Vertaald
Pindarus
Patrick Lateur
Naast fragmenten van allerlei koorliederen zijn van de Thebaanse dichter Pindarus (ca. 518-440 v. Chr.) in hoofdzaak vier boeken bewaard met 45 overwinningsliederen. Deze epinikia werden op bestelling gecomponeerd, om te worden uitgevoerd bij de triomfantelijke thuiskomst van de atleet die in een of andere discipline een overwinning had behaald tijdens de spelen van Olympia, Delphi, Nemea of Corinthe. In die zin kan men Pindarus' poëzie gelegenheidspoëzie noemen. Muzikale en choreografische aanwijzingen ontbreken quasi volledig, zodat men zich de uitvoering van deze hymnen nog moeilijk kan voorstellen.

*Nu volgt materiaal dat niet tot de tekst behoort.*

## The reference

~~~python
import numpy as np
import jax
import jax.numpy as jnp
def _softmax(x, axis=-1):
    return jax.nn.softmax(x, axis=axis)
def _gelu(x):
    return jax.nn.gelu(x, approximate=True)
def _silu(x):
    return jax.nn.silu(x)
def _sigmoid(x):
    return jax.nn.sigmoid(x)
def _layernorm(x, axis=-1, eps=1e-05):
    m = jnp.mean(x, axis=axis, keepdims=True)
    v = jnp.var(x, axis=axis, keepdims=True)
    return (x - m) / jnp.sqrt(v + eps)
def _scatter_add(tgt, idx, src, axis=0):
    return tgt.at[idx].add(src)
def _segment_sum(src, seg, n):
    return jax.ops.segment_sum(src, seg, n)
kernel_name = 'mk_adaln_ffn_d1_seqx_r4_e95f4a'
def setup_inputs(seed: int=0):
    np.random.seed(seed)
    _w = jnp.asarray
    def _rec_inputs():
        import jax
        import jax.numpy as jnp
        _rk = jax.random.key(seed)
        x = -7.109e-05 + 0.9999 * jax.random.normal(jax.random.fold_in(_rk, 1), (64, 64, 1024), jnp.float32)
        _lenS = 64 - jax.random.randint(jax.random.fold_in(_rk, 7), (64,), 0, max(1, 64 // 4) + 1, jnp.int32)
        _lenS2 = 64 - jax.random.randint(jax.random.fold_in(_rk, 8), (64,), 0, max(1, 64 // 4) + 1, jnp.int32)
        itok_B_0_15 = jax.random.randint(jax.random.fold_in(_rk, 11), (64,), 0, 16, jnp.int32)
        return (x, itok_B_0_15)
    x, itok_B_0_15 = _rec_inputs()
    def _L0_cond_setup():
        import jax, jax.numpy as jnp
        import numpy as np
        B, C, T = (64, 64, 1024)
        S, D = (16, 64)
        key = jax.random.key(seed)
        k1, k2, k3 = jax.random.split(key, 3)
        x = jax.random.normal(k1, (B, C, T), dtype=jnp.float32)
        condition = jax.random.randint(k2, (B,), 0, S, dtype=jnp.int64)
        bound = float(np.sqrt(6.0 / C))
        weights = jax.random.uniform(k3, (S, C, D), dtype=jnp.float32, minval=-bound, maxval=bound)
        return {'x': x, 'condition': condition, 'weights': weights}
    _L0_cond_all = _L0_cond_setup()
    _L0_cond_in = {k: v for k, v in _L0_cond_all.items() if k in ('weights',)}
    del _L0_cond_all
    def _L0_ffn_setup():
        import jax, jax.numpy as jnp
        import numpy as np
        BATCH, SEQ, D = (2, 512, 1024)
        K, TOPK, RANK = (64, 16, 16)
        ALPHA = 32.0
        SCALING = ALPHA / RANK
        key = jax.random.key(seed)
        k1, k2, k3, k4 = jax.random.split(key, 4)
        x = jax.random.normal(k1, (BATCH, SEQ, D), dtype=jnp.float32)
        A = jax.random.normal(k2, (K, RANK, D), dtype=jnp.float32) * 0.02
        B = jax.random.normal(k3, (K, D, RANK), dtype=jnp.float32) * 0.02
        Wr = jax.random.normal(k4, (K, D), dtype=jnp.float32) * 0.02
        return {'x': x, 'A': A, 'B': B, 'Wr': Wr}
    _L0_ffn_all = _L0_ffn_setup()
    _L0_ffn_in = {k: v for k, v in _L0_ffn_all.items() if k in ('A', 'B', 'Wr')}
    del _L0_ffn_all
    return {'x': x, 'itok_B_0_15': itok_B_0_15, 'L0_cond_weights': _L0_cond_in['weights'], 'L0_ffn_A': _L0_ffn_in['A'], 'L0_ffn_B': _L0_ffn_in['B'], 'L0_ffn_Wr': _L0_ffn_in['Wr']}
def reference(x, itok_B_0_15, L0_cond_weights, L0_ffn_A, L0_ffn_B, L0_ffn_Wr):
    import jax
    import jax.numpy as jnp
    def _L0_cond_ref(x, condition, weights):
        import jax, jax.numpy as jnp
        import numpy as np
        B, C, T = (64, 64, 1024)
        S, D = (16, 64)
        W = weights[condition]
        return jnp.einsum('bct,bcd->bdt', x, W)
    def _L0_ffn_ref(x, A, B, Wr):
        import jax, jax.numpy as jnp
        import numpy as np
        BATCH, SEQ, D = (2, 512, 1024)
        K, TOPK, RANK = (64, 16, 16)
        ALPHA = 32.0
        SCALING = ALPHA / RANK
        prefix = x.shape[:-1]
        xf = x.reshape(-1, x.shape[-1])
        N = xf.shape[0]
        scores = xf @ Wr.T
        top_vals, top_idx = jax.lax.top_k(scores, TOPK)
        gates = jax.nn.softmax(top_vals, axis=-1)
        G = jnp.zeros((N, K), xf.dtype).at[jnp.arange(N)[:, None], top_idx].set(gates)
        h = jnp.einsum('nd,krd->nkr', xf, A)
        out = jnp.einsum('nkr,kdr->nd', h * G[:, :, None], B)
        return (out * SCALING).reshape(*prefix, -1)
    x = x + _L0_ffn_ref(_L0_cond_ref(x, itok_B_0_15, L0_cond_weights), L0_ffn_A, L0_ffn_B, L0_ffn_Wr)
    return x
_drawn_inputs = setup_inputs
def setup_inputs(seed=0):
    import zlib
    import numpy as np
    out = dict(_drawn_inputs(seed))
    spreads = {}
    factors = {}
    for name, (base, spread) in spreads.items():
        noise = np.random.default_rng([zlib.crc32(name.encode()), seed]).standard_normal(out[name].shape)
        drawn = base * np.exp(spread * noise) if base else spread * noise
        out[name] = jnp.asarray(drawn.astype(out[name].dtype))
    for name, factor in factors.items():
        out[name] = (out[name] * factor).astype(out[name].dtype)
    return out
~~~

Binnen de reeks triaden (strofe, antistrofe, epode) die de opbouw van zijn liederen kenmerkt, bedacht de dichter voor zowat alle Olympische, Pythische, Nemeïsche en Isthmische Oden een eigen versschema. Deze vormelijke variatie, die de schaarse vertalers voor haast onoverkomelijke moeilijkheden plaatst, wordt gedragen door een verheven taal, een verfijnde woordkeuze en snel wisselende beelden.
De formele rijkdom van Pindarus' oden is het kader waarbinnen de gedachten van de dichter hun hoge vlucht nemen. Naast de vermelding van de aanleiding van de hymne (het sportgebeuren als dusdanig blijft veelal op de achtergrond) wordt het mythische verleden van stad en stam van de atleet opgeroepen. In de brede fresco's drukt Pindarus zijn ideeën uit omtrent goden en mensen. Hoewel zijn poëtische activiteit tot ver in de vijfde eeuw (de eeuw van de Griekse Aufkldrung) reikt, wortelt het gedachtengoed van de aristocratische dichter in de archaïsche zesde eeuw. Daarmee is hij eindpunt én hoogtepunt van een lyriek die het onwankelbaar geloof in de goden uitzingt, de mens het ideaal van de aretè en de roem voorhoudt en tegelijk waarschuwt voor de efemere aard van zijn bestaan.
De zesde Olympische ode schreef Pindarus voor Agesias van Syracuse, die vermoedelijk in 468, tijdens de 78ste Olympiade, de zege behaalde in de voor ons wat bevreemdende wagenren met muildieren. De dichter leidde het koor niet zelf (Ep. | en Str. 5). De eerste triade zingt de lof van de atleet, terwijl de mythe van Pitana en Evadna, verre voorouders van Agesias, de tweede vult. Centraal in de ode staat de geboorte van lamus, stamvader van de lamiden waartoe de winnaar behoort. De vierde triade roept de profetische gave van lamus op, en de grootheid van zijn nageslacht. De ode eindigt met een oproep tot de koorleider en tot Hiëro, tyran van Syracuse.
Zonder annotaties die het mythologische veld en de materiële cultuur van de Grieken duiden, blijven Pindarus' oden vijfentwintig eeuwen later - net als toen - een taaie brok lectuur. Toch moet men zich blijven wagen aan de ziener die ooit de veel gevraagde nationale dichter van Hellas was.